Pro Bono Meets “Low Bono” at Big BC Law Firms
In the black and white world of organized pro bono legal services, something is either pro bono or it’s not. Legal services are provided for zero compensation, or they’re not considered pro bono. This absolutist perspective is crude and fully disconnected from the simple translation of pro bono from Latin as “for the good”, but necessary to give relevance and integrity to pro bono as a functional concept. If the concept is stretched to include contingency fees or unpaid bills or reduced rates, then it ceases to have reliable meaning for lawyers and their clients. So for pro bono organizations across Canada, it’s either pro bono or “no bono” — the operative definition must be kept pure as the driven snow.
Ironically, the pure definition of pro bono places a hefty price on access to justice for many people. The provision of organized pro bono legal services is generally limited to low-income people who do not qualify for legal aid. A large percentage of middle-income people are left wanting because they exceed the income threshold for pro bono legal service, and yet cannot afford to hire lawyers at market rates. They are the forsaken grey middle in a black and white world.
A litigation service project under development in Vancouver intends to introduce some nuance to the volunteer legal service delivery game. A so-called “low bono” project, the Commercial Trial Assistance Project will engage several large Vancouver law firms in providing pro bono legal consultations and subsequent reduced-rate legal representation at trial to middle-income commercial litigants. The law firms include:
- Blakes;
- Borden Ladner Gervais;
- Bull Housser;
- Farris;
- Fasken Martineau;
- Gowlings;
- Hunter Litigation Chambers;
- Lawson Lundell; and
- McCarthy Tétrault.
These large BC firms have signed on to provide affordable legal services to self-representing commercial litigants, but also to provide valuable trial advocacy experience to their junior lawyers—many of whom must otherwise wait several years before running their own superior court trial.
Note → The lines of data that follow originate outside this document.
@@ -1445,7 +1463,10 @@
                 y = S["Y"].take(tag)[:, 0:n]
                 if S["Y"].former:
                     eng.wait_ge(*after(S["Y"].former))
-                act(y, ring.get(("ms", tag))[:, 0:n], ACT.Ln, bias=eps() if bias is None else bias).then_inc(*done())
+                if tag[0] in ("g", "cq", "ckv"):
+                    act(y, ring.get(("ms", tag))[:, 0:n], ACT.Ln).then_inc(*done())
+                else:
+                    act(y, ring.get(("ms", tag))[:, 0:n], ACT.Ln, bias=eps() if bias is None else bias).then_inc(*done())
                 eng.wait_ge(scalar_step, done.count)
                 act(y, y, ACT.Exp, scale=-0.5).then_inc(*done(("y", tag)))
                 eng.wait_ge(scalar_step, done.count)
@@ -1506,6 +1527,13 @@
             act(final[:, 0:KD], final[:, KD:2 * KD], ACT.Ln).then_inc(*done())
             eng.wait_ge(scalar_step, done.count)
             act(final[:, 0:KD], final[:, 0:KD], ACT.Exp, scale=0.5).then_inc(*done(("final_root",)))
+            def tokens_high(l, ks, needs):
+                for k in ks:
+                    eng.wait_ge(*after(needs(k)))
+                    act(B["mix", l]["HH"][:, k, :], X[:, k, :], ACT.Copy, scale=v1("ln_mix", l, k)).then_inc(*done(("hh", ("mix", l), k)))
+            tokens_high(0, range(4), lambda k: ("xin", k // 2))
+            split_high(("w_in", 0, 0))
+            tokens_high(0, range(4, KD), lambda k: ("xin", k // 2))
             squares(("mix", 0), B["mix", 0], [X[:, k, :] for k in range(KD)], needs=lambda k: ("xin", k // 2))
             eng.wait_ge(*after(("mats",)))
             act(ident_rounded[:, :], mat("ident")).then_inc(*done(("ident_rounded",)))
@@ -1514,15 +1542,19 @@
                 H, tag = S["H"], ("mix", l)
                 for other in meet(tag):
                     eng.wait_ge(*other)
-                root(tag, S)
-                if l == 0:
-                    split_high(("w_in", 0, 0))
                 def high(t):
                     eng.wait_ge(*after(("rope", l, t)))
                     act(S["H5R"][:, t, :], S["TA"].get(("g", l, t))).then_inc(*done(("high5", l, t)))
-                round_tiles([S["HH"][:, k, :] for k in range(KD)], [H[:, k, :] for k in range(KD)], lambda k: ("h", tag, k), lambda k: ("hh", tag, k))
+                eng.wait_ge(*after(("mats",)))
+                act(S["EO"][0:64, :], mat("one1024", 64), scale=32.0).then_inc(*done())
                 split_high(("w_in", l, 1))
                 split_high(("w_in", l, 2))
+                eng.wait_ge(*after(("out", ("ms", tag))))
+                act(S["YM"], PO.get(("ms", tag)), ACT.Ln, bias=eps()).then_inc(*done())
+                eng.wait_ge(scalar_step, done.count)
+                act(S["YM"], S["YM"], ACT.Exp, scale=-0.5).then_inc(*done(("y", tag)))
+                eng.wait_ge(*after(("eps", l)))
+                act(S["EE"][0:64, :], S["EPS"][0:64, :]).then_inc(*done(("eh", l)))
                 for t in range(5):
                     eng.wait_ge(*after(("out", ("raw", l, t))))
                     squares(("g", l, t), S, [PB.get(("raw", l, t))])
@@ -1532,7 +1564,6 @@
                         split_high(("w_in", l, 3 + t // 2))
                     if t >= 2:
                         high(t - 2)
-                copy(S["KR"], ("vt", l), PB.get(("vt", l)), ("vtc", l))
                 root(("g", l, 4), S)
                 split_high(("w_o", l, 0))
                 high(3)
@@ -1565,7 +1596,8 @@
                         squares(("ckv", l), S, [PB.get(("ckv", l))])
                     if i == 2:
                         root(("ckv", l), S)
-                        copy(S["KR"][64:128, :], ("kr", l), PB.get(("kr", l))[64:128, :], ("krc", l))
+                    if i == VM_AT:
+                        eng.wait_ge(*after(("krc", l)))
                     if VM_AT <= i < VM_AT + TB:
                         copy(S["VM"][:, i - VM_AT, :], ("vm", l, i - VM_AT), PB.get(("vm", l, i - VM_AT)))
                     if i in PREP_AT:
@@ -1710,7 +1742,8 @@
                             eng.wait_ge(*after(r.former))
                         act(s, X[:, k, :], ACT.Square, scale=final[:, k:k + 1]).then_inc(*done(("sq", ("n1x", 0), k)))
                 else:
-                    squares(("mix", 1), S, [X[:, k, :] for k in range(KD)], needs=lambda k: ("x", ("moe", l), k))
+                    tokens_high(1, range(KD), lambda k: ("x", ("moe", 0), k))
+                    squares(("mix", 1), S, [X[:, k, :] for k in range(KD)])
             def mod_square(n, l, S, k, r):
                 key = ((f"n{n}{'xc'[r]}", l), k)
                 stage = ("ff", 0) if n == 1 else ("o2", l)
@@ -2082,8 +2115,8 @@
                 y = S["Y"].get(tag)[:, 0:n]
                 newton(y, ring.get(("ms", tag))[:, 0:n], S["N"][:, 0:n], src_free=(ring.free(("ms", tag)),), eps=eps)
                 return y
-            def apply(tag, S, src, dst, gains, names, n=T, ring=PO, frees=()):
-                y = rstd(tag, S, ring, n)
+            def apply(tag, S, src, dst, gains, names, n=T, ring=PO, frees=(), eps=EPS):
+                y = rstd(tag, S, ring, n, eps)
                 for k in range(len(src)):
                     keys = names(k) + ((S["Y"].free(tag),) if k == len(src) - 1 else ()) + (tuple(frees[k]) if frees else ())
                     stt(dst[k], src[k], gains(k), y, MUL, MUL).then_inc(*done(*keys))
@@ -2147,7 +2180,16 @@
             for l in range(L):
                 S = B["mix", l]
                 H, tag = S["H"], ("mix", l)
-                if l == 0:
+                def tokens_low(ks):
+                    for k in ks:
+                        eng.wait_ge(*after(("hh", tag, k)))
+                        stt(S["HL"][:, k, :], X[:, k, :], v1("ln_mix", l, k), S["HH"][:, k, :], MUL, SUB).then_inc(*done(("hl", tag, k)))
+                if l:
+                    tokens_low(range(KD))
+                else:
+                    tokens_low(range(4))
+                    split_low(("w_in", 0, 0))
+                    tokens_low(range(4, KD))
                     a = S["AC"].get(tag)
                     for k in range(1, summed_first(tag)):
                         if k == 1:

To be eligible for reduced-rate representation under the Project, commercial litigants must be:
- scheduled for a BC Supreme Court trial within four months;
- referred to the Project by the proceeding’s trial management judge;
- unable to afford market rates for legal representation at trial; and
- prepared to pay for legal representation at a cost proportionate to their ability to pay and to the amount at stake at trial.
Once referred to the Project by a judge, each litigant will be guaranteed a one-hour pro bono consultation with a lawyer from a participating law firm, as facilitated by Access Pro Bono— BC’s primary pro bono organization. The pro bono consultation may then lead to a retainer for legal representation at a rate tailored to the litigant’s particular financial circumstances.
The Project marks a vital step in developing a more complex, mixed-model legal services delivery system in BC. It recognizes that low- and middle-income litigants have important legal needs that far outpace the ability of legal aid and pro bono organizations to serve them. And while sole practitioners and small firm lawyers have long been offering reduced-rate service as a basic element of sustainable community-based practice, the Project lays an affordable footpath to the large corporate-minded firms where junior litigators are thirsty for more courtroom experience.
Although the Project may add a welcomed shade of grey to BC’s mostly black and white world of organized legal services for low- and middle-income earners, more initiatives and collaborations are required if the system for delivering affordable legal services is to achieve something close to Technicolor. Thankfully, a lively array of public and private bar innovations in access to justice is emerging throughout the country. From medical-legal partnerships in Ontario to unbundled service projects in Alberta to pre-paid legal insurance programs in Quebec, justice system stakeholders are re-imagining ways to provide universal access to justice across Canada. These initiatives will build upon the unwieldy and outdated pro bono or “no bono” service dichotomy, and will provide future subjects for this Slaw column.
Great Aritcle!
This article is quite timely as I was just asking someone the other day if using “retired” lawyers was going to be the “New” Legal Aid- as it’s my understanding that they CANNOT accept compensation of any type. Therefore fitting into the Pro-Bono model without the condition of being low income. It is nice to see that something is being created that is fair (the 4 conditions) to middle-income commercial litigants. As opposed to “allowing” the use of retired lawyers where one party could be incurring substantial costs while the other incurs none-therefore having no real “incentive” to resolve the issue as it then just becomes about their time.